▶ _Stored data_
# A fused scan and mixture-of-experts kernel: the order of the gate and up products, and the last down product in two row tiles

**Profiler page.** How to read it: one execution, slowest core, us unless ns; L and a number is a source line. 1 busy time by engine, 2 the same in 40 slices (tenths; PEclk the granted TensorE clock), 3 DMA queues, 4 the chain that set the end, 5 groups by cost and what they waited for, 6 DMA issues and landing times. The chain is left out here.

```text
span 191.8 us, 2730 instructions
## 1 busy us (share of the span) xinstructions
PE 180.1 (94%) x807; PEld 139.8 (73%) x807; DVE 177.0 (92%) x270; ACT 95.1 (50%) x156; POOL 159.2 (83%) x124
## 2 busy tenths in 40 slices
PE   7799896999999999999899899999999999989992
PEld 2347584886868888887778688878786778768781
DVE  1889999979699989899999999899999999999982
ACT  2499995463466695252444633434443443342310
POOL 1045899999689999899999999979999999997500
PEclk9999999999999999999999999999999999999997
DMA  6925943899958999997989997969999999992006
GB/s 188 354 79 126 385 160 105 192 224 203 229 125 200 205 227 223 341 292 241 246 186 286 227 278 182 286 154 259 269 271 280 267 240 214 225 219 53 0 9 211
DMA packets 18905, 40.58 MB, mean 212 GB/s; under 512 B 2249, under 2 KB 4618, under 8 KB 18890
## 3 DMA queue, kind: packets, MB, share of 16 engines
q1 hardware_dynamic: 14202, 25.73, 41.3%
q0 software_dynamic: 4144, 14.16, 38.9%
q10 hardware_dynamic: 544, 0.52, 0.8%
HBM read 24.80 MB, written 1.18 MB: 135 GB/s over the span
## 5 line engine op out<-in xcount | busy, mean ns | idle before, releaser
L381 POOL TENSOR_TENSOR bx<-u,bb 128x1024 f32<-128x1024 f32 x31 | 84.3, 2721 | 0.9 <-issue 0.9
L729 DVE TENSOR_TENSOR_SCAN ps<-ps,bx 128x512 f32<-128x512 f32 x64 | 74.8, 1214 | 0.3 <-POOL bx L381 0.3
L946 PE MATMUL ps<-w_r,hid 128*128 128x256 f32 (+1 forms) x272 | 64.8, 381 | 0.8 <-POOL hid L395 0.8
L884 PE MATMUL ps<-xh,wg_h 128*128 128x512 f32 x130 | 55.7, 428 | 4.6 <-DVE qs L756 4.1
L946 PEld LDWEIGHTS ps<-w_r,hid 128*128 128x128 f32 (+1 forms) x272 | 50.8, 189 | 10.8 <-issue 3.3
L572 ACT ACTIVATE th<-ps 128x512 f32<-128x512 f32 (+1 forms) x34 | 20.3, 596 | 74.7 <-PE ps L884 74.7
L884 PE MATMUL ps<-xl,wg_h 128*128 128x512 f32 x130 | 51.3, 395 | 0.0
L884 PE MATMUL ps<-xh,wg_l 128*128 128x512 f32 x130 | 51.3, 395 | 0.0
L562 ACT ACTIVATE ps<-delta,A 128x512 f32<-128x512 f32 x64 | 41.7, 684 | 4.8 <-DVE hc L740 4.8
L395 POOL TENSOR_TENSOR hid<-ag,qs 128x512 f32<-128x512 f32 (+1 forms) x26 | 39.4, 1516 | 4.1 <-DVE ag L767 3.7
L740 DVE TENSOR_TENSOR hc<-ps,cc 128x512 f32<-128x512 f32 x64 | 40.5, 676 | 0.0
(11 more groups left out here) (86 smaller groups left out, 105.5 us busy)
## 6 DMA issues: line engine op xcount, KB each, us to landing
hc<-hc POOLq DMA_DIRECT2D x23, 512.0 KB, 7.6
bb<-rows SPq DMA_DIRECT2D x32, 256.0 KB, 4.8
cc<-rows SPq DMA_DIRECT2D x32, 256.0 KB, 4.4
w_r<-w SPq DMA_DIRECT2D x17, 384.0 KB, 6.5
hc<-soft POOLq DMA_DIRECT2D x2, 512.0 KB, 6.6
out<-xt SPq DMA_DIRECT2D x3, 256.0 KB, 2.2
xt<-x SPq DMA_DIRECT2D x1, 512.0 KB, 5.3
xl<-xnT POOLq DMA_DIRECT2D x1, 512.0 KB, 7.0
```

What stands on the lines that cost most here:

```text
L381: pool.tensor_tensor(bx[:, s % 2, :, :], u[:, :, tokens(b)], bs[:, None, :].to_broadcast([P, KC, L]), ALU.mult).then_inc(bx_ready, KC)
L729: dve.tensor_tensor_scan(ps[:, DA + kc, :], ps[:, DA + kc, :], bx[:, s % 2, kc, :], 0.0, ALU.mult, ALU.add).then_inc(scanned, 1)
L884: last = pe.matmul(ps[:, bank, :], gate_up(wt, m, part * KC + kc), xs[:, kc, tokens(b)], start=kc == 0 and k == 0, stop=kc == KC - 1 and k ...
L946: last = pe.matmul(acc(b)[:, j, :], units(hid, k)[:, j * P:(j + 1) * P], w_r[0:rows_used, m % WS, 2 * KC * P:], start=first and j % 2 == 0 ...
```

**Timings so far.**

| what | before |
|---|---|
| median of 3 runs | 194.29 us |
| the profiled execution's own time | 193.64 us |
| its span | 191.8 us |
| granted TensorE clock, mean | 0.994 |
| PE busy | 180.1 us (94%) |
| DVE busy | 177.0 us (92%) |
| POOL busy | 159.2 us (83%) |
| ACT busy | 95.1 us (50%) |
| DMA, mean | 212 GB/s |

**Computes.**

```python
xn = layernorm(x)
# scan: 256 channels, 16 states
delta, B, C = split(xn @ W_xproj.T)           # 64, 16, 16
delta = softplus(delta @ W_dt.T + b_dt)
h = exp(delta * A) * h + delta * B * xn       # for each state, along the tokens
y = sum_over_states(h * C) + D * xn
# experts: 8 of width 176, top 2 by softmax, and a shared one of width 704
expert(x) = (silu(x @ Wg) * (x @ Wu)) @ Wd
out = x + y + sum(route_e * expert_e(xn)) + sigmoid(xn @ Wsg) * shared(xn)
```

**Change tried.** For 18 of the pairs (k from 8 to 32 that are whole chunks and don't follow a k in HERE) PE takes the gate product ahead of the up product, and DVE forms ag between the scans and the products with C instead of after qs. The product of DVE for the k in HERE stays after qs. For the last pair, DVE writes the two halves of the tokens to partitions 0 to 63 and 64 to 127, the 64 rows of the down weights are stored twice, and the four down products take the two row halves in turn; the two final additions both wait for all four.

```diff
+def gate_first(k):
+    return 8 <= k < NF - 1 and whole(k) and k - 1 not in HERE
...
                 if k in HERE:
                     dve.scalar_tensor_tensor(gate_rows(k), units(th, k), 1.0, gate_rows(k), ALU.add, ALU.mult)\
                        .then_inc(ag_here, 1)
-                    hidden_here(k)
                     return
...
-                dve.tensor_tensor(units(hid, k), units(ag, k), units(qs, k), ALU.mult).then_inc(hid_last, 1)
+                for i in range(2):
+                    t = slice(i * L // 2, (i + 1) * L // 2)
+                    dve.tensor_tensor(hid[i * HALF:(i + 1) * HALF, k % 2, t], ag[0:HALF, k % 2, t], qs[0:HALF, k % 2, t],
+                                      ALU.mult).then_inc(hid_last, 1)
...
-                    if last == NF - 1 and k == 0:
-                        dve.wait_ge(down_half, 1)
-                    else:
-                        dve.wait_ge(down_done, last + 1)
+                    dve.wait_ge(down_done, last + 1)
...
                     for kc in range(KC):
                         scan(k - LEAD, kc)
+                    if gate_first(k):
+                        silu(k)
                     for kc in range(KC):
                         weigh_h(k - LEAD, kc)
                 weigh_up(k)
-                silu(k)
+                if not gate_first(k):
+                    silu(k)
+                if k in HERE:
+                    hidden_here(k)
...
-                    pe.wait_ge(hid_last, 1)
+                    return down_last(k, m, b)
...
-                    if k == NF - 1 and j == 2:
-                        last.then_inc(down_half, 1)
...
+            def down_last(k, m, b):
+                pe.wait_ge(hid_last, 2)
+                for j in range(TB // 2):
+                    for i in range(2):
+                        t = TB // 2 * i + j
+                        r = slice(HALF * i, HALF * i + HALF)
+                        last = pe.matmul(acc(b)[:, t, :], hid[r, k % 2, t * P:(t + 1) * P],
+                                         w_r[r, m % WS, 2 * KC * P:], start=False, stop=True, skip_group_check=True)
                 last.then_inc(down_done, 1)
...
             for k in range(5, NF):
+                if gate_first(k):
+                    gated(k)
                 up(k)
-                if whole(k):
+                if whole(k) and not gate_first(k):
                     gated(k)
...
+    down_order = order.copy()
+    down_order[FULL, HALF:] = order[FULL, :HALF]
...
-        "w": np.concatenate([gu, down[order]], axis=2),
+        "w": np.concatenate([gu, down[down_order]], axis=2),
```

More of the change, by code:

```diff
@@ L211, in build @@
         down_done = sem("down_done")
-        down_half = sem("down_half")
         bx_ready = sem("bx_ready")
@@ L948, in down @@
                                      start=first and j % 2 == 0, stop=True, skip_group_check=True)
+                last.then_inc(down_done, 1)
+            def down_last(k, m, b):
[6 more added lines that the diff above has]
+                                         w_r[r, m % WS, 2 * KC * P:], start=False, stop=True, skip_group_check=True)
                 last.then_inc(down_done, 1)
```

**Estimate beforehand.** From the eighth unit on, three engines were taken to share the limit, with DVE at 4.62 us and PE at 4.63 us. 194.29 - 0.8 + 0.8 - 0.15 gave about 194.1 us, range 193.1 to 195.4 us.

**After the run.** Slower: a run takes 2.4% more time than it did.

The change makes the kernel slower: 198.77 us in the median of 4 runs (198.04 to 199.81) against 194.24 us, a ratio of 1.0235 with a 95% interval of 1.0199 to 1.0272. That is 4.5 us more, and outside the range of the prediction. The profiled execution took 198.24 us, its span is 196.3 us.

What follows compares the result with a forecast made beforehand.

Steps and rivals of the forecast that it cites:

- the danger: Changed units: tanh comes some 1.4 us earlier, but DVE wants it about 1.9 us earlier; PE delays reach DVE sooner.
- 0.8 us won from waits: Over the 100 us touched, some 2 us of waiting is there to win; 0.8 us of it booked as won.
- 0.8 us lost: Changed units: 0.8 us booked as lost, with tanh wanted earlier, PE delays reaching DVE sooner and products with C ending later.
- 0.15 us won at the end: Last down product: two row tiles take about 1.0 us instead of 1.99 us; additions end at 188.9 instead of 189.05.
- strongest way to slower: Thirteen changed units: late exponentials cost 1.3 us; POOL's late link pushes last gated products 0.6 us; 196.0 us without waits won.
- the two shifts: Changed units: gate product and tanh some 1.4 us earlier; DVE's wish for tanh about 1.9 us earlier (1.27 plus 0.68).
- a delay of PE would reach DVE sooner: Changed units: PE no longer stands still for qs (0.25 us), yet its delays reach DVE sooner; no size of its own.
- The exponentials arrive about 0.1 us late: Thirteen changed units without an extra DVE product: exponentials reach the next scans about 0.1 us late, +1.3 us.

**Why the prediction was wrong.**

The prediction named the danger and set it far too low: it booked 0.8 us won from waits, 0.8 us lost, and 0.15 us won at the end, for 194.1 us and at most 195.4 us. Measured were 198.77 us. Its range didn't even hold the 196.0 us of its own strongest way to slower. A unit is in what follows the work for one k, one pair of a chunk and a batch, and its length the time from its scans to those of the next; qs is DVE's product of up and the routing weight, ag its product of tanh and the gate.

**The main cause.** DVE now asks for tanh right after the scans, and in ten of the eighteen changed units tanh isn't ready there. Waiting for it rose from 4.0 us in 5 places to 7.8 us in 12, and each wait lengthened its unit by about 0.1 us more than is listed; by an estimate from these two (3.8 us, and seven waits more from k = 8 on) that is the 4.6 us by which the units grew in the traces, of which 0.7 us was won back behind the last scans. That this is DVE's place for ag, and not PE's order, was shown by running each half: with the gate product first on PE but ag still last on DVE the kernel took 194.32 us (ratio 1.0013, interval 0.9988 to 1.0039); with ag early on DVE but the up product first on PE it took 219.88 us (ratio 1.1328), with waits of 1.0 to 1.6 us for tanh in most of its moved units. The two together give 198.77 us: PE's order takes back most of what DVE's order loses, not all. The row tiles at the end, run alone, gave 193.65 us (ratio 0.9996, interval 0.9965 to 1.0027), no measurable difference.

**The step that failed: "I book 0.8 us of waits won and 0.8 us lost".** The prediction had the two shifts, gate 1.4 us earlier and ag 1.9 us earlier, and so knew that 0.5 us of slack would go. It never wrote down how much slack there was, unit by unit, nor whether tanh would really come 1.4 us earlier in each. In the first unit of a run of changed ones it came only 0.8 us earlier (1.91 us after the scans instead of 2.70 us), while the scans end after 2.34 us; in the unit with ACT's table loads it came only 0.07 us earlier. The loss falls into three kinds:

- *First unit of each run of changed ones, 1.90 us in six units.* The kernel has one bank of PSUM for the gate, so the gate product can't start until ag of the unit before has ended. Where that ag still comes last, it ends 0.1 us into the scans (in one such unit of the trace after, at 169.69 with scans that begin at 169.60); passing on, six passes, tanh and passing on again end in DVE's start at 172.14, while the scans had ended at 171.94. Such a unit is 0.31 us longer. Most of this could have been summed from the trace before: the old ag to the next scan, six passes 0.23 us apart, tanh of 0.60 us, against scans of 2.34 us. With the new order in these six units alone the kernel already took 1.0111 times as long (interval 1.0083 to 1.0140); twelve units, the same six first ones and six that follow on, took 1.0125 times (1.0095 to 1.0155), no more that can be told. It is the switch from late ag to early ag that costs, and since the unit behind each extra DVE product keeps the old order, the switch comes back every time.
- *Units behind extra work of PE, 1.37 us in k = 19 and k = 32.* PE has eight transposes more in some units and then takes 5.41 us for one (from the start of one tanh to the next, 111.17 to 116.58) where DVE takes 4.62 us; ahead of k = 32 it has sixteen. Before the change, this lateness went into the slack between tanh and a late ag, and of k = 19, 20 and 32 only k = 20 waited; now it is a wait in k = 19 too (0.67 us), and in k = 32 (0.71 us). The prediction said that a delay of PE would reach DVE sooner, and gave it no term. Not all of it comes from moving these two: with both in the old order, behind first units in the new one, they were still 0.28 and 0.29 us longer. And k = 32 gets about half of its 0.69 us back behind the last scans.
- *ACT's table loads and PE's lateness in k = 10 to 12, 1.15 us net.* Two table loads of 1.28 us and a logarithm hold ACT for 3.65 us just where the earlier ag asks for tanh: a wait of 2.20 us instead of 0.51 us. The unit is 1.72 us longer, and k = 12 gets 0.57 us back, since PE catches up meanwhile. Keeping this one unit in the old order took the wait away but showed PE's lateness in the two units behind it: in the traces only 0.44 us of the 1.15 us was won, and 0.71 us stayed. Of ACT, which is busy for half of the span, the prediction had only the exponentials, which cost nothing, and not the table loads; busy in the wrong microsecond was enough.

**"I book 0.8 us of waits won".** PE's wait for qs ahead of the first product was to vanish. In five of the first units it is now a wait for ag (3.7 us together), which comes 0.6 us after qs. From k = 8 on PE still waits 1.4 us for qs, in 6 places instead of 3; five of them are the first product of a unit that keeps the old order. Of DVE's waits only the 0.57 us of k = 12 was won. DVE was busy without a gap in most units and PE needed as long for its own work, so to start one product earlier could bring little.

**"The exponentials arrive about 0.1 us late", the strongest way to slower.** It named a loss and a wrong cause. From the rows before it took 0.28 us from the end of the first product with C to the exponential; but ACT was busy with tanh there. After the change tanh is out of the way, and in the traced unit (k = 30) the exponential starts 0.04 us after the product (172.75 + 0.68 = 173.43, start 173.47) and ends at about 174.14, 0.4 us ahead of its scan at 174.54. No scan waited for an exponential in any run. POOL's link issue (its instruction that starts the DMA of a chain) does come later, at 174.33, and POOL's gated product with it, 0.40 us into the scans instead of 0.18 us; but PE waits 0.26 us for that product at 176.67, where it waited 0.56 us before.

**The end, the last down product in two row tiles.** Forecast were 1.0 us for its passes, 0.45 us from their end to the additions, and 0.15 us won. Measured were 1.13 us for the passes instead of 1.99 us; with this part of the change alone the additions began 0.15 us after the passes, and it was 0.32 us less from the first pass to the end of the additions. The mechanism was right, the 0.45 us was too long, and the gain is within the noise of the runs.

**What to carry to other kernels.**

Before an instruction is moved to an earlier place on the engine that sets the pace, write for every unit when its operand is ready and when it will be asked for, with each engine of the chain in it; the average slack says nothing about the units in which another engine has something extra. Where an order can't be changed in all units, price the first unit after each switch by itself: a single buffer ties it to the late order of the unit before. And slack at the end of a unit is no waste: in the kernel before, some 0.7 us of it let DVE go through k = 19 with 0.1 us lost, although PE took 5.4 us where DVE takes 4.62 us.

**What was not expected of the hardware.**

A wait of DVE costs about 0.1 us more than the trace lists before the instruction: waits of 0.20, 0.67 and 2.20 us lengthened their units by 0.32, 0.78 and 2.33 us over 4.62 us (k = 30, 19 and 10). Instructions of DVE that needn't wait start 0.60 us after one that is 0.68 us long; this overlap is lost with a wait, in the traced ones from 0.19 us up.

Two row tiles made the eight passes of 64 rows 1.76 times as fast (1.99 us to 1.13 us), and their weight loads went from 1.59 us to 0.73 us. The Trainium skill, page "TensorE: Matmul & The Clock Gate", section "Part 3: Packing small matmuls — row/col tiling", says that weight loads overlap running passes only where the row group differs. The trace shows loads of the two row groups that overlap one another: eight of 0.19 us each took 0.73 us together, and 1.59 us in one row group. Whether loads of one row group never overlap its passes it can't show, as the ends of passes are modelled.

▶ _ASSIGNMENT_
When the word "went" occurs in a line above, list that line.

▶ _ANSWER TO THE PROBLEM_
- *Units behind extra work of PE, 1.37 us in k = 19 and k = 32.* PE has eight transposes more in some units and then takes 5.41 us for one (from the start of one tanh to the next, 111.17 to 116.58) where DVE takes 4.62 us; ahead of k = 32 it has sixteen. Before the change, this lateness went into the slack between tanh and a late ag, and of k = 19, 20 and 32 only k = 20 waited; now it is a wait in k = 19 too (0.67 us), and in k = 32 (0.71 us). The prediction said that a delay of PE would reach DVE sooner, and gave it no term. Not all of it comes from moving these two: with both in the old order, behind first units in the new one, they were still 0.28 and 0.29 us longer. And k = 32 gets about half of its 0.69 us back behind the last scans.
Two row tiles made the eight passes of 64 rows 1.76 times as fast (1.99 us to 1.13 us), and their weight loads went from 1.59 us to 0.73 us. The Trainium skill, page "TensorE: Matmul & The Clock Gate", section "Part 3: Packing small matmuls — row/col tiling", says that weight loads overlap running passes only where the row group differs. The trace shows loads of the two row groups that overlap one another: eight of 0.19 us each took 0.73 us together, and 1.59 us in one row group. Whether loads of one row group never overlap its passes it can't show, as the ends of passes are modelled.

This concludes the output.